Window(windowLength, slideInterval)

该操作由一个DStream对象调用,传入一个窗口长度参数,一个窗口移动速率参数,然后将当前时刻当前长度窗口中的元素取出形成一个新的DStream。

//输入
-------
java 
scala
-------
java
scala
-------

//输出
-------
java
scala
-------
java
scala
java
scala
-------   

代码展示:

package nj.zb.kb09.window

import org.apache.kafka.clients.consumer.{ConsumerConfig, ConsumerRecord}
import org.apache.spark.SparkConf
import org.apache.spark.streaming.{Seconds, StreamingContext}
import org.apache.spark.streaming.dstream.{DStream, InputDStream}
import org.apache.spark.streaming.kafka010.{ConsumerStrategies, KafkaUtils, LocationStrategies}

//该操作由一个DStream对象调用,传入一个窗口长度参数,一个窗口移动速率参数,然后将当前时刻当前长度窗口中的元素取出形成一个新的DStream。
object SparkWindowDemo1 {
  def main(args: Array[String]): Unit = {
    val sparkConf: SparkConf = new SparkConf().setMaster("local[*]").setAppName("SparkStreamKafkaSource")

    val streamingContext = new StreamingContext(sparkConf,Seconds(2))

    val kafkaParams: Map[String, String] = Map(
      (ConsumerConfig.BOOTSTRAP_SERVERS_CONFIG -> "192.168.136.100:9092"),
      (ConsumerConfig.VALUE_DESERIALIZER_CLASS_CONFIG -> "org.apache.kafka.common.serialization.StringDeserializer"),
      (ConsumerConfig.KEY_DESERIALIZER_CLASS_CONFIG -> "org.apache.kafka.common.serialization.StringDeserializer"),
      (ConsumerConfig.GROUP_ID_CONFIG, "kafkaGroup2")
    )
    val kafkaStream: InputDStream[ConsumerRecord[String, String]] = KafkaUtils.createDirectStream(streamingContext,LocationStrategies.PreferConsistent,ConsumerStrategies.Subscribe(Set("sparkKafkaDemo"),kafkaParams))

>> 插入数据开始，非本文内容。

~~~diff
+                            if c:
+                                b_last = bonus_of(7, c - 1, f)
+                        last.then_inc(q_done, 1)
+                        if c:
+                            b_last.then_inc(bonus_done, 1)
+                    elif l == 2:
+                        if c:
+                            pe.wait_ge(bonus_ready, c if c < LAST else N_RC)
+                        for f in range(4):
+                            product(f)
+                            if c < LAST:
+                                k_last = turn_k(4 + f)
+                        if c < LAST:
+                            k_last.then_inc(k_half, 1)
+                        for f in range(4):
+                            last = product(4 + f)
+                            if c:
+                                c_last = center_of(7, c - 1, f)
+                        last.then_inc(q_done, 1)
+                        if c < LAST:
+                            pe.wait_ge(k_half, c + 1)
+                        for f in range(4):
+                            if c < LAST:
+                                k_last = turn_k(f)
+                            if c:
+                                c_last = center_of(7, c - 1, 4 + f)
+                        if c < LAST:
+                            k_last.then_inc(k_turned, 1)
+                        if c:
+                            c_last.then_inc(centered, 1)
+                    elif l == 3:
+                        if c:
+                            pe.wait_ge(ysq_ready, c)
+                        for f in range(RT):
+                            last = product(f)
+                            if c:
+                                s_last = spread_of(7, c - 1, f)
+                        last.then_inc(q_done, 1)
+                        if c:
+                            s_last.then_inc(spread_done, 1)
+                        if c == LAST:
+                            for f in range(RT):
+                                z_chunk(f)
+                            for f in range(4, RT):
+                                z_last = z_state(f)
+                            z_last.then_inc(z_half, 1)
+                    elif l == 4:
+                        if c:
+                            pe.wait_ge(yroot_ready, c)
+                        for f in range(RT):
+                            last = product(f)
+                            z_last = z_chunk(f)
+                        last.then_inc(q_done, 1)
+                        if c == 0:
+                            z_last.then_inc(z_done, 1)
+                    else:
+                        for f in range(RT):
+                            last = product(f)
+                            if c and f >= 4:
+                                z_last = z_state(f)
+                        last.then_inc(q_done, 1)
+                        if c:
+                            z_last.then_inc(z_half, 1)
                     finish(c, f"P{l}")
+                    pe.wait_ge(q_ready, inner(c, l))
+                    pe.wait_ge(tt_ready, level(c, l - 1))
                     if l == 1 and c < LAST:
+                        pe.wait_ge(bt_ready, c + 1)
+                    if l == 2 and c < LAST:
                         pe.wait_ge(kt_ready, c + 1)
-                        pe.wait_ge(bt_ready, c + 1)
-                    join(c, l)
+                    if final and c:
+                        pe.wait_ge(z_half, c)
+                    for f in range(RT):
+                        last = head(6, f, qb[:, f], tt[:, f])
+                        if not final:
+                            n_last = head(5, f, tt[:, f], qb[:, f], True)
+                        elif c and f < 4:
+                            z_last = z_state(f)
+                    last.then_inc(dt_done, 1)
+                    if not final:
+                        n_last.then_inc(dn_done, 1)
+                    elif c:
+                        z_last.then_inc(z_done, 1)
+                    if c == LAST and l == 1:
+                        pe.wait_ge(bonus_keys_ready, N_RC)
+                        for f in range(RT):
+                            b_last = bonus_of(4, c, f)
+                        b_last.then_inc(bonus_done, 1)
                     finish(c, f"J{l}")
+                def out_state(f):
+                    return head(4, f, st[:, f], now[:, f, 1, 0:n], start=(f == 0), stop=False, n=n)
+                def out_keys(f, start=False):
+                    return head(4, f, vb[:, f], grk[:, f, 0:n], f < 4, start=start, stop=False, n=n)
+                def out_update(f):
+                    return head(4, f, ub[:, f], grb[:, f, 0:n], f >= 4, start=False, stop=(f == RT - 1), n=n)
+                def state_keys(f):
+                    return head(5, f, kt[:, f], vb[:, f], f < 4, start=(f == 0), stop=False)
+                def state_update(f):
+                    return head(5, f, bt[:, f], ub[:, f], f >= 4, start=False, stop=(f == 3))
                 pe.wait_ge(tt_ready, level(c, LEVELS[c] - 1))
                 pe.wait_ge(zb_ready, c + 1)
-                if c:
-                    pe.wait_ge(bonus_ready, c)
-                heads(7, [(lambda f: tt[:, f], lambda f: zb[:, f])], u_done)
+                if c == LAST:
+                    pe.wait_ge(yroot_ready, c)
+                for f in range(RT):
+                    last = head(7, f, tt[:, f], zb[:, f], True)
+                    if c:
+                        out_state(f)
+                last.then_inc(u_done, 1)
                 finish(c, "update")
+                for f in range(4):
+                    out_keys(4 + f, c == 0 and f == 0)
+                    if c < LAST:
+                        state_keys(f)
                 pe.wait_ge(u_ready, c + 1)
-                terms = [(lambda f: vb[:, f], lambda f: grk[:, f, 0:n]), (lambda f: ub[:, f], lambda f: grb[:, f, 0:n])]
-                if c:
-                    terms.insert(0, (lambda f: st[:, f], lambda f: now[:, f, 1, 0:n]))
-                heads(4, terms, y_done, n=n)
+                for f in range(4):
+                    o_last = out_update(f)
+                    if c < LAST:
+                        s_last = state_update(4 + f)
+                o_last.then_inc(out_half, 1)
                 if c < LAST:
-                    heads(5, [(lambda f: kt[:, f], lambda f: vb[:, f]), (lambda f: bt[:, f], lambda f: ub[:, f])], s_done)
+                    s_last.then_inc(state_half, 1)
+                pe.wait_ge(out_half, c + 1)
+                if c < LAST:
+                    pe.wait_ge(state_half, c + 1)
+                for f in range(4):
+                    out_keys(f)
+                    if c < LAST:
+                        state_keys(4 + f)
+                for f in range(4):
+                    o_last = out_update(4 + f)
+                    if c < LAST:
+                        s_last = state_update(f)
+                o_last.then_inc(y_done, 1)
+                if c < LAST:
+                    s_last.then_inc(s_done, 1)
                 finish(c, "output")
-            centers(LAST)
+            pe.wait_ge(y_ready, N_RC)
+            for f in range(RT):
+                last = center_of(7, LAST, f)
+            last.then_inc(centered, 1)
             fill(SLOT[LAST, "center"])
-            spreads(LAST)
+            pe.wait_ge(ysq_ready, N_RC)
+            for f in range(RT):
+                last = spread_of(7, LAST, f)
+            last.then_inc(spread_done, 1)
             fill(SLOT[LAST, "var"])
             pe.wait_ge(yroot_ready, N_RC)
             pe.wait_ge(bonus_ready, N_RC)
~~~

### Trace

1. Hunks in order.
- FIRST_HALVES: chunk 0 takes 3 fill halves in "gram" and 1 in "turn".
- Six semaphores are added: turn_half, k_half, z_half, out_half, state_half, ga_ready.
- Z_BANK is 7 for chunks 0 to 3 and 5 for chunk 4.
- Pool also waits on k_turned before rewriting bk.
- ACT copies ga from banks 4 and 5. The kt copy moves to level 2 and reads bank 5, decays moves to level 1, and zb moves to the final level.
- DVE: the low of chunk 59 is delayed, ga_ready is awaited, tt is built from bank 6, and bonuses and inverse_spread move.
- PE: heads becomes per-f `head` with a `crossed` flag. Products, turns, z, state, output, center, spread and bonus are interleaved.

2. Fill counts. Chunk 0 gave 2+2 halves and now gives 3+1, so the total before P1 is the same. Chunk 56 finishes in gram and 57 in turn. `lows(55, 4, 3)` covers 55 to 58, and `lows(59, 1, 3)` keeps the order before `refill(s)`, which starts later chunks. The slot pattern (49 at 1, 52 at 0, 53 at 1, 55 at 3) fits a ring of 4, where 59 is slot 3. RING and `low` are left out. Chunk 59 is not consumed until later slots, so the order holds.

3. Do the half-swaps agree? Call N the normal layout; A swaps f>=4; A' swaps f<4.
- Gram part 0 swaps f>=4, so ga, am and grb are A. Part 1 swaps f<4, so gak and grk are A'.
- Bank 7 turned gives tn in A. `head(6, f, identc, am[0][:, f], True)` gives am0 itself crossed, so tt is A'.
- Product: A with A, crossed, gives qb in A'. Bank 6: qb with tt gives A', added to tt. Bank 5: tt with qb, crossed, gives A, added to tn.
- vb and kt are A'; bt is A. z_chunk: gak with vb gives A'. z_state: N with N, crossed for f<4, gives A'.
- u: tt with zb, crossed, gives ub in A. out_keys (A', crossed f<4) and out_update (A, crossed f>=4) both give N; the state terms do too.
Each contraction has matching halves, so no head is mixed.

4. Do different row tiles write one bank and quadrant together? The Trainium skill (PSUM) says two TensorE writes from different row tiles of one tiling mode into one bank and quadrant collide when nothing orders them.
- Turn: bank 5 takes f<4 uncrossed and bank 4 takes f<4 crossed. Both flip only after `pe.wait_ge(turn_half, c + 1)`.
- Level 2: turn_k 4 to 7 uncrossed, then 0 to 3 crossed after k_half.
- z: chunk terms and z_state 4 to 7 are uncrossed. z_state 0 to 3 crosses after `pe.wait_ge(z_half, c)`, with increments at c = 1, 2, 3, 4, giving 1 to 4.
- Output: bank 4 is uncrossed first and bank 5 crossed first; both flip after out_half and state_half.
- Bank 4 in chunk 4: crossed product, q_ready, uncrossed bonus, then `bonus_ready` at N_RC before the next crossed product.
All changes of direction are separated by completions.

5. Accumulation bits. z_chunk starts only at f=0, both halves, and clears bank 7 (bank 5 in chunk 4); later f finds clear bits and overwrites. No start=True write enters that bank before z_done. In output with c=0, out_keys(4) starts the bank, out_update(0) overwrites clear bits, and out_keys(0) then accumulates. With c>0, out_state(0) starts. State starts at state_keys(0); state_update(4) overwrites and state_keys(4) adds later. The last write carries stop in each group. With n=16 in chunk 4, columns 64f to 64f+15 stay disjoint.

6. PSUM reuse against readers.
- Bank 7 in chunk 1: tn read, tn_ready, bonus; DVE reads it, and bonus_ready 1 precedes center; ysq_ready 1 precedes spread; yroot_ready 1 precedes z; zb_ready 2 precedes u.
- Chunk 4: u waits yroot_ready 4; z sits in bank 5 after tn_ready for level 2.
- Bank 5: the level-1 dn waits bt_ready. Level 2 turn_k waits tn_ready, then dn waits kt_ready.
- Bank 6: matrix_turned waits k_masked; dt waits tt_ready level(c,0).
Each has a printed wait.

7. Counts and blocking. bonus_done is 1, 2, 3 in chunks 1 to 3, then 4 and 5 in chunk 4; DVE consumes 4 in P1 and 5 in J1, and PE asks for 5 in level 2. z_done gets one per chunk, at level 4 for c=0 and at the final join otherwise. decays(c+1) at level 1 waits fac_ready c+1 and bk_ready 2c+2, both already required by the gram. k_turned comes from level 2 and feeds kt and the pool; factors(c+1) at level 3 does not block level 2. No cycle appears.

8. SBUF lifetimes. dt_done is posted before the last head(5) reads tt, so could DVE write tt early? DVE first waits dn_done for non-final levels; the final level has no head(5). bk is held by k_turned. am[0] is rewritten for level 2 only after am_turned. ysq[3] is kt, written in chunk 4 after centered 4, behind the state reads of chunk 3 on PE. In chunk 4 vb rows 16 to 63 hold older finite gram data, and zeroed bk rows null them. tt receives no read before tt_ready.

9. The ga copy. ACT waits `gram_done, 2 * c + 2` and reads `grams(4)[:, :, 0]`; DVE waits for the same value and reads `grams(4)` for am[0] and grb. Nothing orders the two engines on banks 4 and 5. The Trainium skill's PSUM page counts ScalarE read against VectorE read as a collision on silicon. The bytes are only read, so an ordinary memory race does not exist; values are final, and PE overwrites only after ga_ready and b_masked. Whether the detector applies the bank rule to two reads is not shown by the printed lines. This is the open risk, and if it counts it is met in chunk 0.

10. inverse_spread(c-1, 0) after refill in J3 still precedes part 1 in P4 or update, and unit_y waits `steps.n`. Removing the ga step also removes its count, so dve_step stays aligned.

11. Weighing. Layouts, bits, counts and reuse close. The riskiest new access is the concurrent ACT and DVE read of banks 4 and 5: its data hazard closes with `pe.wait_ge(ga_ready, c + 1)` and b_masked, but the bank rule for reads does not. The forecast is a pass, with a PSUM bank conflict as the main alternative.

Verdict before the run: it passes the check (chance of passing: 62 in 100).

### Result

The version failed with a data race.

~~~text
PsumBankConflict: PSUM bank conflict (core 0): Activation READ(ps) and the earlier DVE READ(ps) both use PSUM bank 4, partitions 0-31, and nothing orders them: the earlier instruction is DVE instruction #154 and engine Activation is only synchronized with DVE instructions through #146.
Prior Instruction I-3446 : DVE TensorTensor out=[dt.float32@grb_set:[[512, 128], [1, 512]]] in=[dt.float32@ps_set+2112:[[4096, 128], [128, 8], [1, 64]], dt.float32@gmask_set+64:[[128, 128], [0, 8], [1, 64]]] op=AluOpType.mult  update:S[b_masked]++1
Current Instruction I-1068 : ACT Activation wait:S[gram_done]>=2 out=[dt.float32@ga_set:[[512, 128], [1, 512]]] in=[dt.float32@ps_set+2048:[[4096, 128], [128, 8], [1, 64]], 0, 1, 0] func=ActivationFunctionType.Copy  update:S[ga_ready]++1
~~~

    val numStream: DStream[(String, Int)] = kafkaStream.flatMap(line=>line.value().toString.split("\\s+")).map((_,1)).window(Seconds(8),Seconds(4))

    numStream.print()

    streamingContext.start()
    streamingContext.awaitTermination()
  }
}

结果展示:

-------------------------------------------
Time: 1608637736000 ms
-------------------------------------------

-------------------------------------------
Time: 1608637740000 ms
-------------------------------------------

-------------------------------------------
Time: 1608637744000 ms
-------------------------------------------
(java,1)
(scala,1)

-------------------------------------------
Time: 1608637748000 ms
-------------------------------------------
(java,1)
(scala,1)
(java,1)
(scala,1)

-------------------------------------------
Time: 1608637752000 ms
-------------------------------------------
(java,1)
(scala,1)

-------------------------------------------
Time: 1608637756000 ms
-------------------------------------------

countByWindow(windowLength,slideInterval)

返回指定长度窗口中的元素个数
注:需要设置checkpoint

//输入
-------
java
-------
java
scala
-------

//输出
------
1
------
3
------

代码展示:

package nj.zb.kb09.window

import org.apache.kafka.clients.consumer.{ConsumerConfig, ConsumerRecord}
import org.apache.spark.SparkConf
import org.apache.spark.streaming.{Seconds, StreamingContext}
import org.apache.spark.streaming.dstream.{DStream, InputDStream}
import org.apache.spark.streaming.kafka010.{ConsumerStrategies, KafkaUtils, LocationStrategies}

//返回指定长度窗口中的元素个数。
object SparkWindowDemo2 {
  def main(args: Array[String]): Unit = {
    val sparkConf: SparkConf = new SparkConf().setMaster("local[*]").setAppName("SparkStreamKafkaSource")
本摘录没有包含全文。